GABAC Rρ2 O Plasmídeo de Nickase Dupla (h) consiste num par de plasmídeos combinados, concebidos para a edição de alta especificidade do locus GABRR2 em linhas celulares human. Cada plasmídeo expressa uma nickase Cas9 D10A e um sgRNA distinto que tem como alvo cadeias de ADN opostas dentro de GABRR2. Quando direcionadas para locais adjacentes em cadeias de ADN opostas, as duas nickases geram cortes deslocados numa única cadeia que, em conjunto, produzem uma quebra escalonada de cadeia dupla, exigindo uma atividade coordenada no alvo por parte de ambas as guias. A quebra de ADN resultante é resolvida por vias de reparação celular endógenas, mais frequentemente através da junção de extremidades não homólogas (NHEJ), levando a inserções ou deleções que perturbam a função GABRR2. Ao exigir o envolvimento de dois sgRNA no locus alvo, a abordagem de dupla nickase aumenta a especificidade da edição e fornece uma estratégia CRISPR complementar para aplicações em que se deseja um controlo adicional sobre a precisão do direcionamento.
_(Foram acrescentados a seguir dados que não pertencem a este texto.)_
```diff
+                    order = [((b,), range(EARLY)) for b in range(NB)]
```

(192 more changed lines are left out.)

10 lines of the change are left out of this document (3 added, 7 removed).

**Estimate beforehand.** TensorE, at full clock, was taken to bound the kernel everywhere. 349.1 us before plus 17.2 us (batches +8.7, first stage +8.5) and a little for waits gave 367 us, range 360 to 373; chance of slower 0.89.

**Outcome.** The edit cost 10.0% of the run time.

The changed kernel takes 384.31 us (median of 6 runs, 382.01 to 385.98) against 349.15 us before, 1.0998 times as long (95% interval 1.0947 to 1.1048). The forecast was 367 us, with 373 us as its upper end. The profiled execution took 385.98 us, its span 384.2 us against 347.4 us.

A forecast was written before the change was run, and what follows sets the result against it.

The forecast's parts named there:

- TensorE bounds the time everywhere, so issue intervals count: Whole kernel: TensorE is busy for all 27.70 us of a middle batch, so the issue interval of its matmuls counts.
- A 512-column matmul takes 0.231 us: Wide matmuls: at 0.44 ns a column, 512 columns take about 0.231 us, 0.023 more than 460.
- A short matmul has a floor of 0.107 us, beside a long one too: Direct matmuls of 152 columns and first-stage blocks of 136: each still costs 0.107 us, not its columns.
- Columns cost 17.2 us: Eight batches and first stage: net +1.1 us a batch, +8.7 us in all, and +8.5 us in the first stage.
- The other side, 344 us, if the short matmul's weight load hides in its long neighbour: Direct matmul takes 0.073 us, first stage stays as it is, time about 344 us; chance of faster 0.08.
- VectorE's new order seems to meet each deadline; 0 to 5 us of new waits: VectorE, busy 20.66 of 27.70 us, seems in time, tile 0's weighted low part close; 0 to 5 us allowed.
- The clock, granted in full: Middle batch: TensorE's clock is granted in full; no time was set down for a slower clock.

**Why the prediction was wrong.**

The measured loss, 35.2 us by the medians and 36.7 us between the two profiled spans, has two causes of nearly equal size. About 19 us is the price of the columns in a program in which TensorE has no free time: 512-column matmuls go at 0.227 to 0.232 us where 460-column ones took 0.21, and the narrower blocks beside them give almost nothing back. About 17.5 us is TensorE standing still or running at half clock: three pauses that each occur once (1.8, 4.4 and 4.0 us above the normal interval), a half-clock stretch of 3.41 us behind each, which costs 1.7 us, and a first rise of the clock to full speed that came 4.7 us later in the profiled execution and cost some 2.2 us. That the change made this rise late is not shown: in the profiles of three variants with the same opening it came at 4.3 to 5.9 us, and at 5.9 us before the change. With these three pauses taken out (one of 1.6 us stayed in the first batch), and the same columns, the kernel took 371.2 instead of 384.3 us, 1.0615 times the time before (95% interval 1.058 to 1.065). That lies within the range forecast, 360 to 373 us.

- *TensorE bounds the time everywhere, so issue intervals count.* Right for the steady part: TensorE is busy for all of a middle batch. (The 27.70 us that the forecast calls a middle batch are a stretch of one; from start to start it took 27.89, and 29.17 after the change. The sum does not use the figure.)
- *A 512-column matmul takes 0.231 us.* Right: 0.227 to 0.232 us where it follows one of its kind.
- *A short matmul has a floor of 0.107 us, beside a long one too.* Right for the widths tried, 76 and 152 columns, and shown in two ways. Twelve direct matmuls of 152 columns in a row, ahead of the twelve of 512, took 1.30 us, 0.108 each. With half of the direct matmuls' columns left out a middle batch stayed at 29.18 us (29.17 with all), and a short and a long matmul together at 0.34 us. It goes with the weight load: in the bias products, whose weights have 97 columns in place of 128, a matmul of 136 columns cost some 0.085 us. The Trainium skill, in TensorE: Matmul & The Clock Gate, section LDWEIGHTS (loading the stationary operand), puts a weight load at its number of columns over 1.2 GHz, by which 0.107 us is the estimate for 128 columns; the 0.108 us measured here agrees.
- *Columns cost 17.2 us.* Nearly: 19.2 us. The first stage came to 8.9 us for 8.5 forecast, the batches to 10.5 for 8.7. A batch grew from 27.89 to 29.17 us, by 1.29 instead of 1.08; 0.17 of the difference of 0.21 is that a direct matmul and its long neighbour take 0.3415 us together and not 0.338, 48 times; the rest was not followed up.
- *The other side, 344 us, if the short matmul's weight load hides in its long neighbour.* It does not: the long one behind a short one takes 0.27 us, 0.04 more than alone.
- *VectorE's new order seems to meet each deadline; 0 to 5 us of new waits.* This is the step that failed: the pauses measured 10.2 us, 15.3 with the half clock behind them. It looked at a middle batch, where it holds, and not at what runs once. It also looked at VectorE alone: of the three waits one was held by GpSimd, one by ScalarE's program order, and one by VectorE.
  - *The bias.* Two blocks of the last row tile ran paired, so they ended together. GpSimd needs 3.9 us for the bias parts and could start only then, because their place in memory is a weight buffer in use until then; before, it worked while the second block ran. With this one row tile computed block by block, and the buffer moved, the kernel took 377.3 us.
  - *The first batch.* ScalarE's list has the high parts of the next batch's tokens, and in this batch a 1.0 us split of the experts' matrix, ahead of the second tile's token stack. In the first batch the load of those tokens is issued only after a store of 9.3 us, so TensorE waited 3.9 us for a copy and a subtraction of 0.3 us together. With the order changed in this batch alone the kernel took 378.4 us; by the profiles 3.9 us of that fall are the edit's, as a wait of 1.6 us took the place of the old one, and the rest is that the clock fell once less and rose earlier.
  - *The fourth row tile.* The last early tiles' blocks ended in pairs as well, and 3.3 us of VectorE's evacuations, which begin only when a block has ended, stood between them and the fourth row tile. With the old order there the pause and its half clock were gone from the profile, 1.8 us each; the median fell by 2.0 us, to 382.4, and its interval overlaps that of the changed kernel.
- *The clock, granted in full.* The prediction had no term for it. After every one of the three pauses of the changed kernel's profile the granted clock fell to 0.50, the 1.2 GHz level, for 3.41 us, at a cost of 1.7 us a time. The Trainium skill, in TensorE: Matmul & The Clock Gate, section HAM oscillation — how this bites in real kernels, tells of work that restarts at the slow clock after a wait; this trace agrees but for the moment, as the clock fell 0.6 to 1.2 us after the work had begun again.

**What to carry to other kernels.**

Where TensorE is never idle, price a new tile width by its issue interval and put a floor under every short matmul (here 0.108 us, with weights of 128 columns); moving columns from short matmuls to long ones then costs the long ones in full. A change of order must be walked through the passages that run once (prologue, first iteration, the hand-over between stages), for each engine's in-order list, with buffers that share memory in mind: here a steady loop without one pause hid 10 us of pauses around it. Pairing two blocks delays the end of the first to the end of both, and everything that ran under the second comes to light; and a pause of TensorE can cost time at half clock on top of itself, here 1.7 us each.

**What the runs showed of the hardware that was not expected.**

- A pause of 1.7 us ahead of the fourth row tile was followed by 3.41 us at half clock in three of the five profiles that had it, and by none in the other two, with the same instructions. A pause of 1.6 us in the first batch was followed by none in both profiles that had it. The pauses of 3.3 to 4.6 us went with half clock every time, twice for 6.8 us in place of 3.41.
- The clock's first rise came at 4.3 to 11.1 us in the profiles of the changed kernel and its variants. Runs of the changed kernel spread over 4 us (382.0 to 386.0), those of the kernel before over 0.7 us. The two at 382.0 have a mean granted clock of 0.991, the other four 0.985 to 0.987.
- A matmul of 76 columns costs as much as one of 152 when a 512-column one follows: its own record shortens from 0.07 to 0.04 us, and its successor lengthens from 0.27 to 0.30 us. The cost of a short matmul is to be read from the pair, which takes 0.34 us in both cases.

Para apoiar a identificação eficiente das células editadas, um plasmídeo codifica GFP para visualização fluorescente das populações transfectadas, enquanto o plasmídeo complementar transporta um gene de resistência à puromicina para seleção antibiótica. Em conjunto, estas características apoiam o enriquecimento eficiente das populações co-transfectadas e simplificam a validação dos clones com GABRR2 interrompido.
Apenas para uso em investigação. Não se destina a uso diagnóstico ou terapêutico.